CodeIP: A Grammar-Guided Multi-Bit Watermark for Large Language Models of Code
Batu Guan, Yao Wan, Zhangqian Bi, Zheng Wang, Hongyu Zhang, Pan Zhou, Lichao Sun
TL;DR
CodeIP presents a grammar-guided, multi-bit soft watermarking framework for LLM-generated code that embeds provenance information without sacrificing code utility. By combining a watermark logit with a lexical token type predictor and grammar constraints, CodeIP steers token generation to encode a watermark and enables robust extraction by re-simulating insertion with candidate messages. Empirical results across three LLMs and five programming languages show high watermark extraction rates (average around 0.95) and notably smaller CodeBLEU degradation compared to baselines, with the type predictor significantly helping preserve semantics. The approach offers practical IP protection for code-generation models and demonstrates resilience to partial-crop attacks, highlighting its potential for secure deployment of LLM-powered development tools.
Abstract
Large Language Models (LLMs) have achieved remarkable progress in code generation. It now becomes crucial to identify whether the code is AI-generated and to determine the specific model used, particularly for purposes such as protecting Intellectual Property (IP) in industry and preventing cheating in programming exercises. To this end, several attempts have been made to insert watermarks into machine-generated code. However, existing approaches are limited to inserting only a single bit of information.

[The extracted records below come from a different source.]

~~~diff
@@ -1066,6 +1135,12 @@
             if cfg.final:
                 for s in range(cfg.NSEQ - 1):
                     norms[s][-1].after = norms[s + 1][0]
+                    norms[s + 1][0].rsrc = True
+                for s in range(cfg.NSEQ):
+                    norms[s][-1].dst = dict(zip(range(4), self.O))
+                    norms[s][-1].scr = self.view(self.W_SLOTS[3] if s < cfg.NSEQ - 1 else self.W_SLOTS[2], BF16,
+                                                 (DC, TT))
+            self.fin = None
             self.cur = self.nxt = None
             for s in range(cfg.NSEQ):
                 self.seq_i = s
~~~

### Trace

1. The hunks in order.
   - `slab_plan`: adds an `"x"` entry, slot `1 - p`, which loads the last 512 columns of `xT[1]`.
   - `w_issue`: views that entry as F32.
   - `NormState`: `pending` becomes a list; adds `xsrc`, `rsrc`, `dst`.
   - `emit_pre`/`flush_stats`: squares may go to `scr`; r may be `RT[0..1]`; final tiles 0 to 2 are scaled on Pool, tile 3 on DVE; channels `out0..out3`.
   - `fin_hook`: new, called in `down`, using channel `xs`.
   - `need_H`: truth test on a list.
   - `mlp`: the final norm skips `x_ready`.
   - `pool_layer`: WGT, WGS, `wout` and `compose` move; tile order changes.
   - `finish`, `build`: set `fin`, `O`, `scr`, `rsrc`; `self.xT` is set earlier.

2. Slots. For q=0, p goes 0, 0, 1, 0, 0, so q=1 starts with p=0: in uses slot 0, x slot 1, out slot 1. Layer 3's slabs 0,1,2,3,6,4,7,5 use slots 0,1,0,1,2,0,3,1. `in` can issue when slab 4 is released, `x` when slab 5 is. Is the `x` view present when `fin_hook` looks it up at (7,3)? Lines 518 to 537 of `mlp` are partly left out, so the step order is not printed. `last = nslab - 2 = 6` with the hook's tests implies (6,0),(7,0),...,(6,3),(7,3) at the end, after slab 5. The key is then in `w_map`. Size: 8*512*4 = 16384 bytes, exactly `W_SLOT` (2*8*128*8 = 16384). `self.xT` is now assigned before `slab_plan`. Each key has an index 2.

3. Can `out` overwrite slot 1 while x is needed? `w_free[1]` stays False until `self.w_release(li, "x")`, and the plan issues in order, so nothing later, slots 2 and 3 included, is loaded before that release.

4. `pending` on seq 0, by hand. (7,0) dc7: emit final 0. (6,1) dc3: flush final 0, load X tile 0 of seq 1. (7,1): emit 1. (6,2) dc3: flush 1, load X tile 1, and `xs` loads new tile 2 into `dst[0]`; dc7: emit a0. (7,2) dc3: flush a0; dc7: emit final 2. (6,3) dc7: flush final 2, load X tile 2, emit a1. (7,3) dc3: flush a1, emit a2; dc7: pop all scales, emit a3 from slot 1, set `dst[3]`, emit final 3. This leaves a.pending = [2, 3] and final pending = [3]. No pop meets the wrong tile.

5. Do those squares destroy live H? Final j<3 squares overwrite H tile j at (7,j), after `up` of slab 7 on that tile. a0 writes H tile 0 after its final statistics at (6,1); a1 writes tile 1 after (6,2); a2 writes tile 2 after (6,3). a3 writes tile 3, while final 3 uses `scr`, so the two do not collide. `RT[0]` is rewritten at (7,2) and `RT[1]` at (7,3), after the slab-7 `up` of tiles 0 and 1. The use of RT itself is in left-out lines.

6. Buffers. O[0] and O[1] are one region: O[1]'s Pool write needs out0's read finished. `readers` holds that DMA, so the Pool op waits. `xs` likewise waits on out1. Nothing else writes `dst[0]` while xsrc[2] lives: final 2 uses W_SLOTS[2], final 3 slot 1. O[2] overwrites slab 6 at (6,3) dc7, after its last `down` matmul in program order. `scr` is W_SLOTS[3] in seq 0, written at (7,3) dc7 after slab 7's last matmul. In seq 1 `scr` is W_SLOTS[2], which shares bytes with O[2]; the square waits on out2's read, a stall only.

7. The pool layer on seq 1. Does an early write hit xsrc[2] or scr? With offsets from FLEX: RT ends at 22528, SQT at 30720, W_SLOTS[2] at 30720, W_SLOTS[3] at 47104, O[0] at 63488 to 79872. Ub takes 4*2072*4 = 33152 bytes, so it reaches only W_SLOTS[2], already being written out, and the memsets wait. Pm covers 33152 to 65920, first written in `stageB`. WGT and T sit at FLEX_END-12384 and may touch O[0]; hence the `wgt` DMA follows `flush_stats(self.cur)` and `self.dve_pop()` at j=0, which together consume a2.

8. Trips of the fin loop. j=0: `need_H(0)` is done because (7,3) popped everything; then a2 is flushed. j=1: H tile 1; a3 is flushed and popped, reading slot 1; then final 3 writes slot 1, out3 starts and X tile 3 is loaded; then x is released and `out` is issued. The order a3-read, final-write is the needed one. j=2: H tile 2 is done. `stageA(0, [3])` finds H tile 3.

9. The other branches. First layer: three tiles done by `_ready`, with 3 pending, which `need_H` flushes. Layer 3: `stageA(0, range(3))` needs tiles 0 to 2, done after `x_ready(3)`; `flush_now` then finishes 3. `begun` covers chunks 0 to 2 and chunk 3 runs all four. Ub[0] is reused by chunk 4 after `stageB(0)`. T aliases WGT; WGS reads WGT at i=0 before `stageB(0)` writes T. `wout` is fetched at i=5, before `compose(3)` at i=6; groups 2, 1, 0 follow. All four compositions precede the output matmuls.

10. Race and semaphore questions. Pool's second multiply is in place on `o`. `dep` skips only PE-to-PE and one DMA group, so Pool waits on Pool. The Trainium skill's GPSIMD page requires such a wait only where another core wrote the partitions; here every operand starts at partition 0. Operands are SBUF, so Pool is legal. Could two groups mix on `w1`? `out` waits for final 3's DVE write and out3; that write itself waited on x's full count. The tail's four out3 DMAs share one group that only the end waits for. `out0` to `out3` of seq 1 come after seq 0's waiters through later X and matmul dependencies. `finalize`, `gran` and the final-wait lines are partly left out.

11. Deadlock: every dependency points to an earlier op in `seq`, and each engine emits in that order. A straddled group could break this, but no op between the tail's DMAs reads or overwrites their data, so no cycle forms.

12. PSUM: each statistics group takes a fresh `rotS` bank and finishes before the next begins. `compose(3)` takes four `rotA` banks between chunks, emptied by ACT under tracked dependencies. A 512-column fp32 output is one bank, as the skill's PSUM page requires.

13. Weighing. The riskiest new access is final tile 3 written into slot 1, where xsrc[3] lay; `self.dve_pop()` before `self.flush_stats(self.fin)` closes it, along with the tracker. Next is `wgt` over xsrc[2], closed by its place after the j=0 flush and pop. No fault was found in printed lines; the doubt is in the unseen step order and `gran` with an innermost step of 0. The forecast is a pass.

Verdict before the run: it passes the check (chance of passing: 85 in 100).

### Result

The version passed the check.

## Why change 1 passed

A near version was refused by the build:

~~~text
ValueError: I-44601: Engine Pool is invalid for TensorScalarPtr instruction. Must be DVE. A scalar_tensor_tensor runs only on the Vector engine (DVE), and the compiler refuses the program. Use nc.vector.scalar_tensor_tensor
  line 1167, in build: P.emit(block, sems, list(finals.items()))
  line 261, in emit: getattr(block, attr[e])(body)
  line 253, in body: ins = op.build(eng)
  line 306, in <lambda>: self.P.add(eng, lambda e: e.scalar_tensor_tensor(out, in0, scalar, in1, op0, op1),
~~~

In this paper, we introduce CodeIP, a novel multi-bit watermarking technique that inserts additional information to preserve crucial provenance details, such as the vendor ID of an LLM, thereby safeguarding the IPs of LLMs in code generation. Furthermore, to ensure the syntactical correctness of the generated code, we propose constraining the sampling process for predicting the next token by training a type predictor. Experiments conducted on a real-world dataset across five programming languages demonstrate the effectiveness of CodeIP in watermarking LLMs for code generation while maintaining the syntactical correctness of code.